Personal information
- Born: September 24, 1919 Ash Flat, Arkansas, U.S.
- Died: March 8, 1988 (aged 68)
- Listed height: 6 ft 6 in (1.98 m)
- Listed weight: 220 lb (100 kg)

Career information
- High school: Ash Flat (Ash Flat, Arkansas)
- College: Arkansas (1940–1943)
- Position: Forward

Career highlights
- 6× AAU All-American (1943–1947, 1950); First-team All-SWC (1943);

= Gordon Carpenter =

American basketball player and coach

Gordon "Shorty" Carpenter (September 24, 1919 – March 8, 1988) was an American basketball player, and part of gold medal winning American basketball team at the 1948 Summer Olympics.

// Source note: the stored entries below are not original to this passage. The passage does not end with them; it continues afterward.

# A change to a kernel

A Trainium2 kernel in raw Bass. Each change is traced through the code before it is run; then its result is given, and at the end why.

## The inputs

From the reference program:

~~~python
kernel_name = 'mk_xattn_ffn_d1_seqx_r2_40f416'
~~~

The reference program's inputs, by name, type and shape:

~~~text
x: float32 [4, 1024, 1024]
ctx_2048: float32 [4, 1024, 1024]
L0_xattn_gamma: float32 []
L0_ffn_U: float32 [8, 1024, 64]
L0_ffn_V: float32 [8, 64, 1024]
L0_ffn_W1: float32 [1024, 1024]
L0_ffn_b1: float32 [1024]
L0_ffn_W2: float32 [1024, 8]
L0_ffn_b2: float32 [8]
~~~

Born in Ash Flat, Arkansas and nicknamed Shorty despite his 6-foot, 6 inch frame, Carpenter played his college basketball at the University of Arkansas, where he was an All-Southwest Conference performer in 1943. He later played AAU basketball for both the Phillips 66ers and Denver Chevrolets, making AAU All-American teams each year from 1943 to 1947.

He coached the United States men's national basketball team at the 1950 FIBA World Championship, winning the silver medal.

Carpenter was named to the Arkansas Sports Hall of Fame and the Helms Athletic Hall of Fame. Following his playing career, he became a referee with the Big Eight Conference.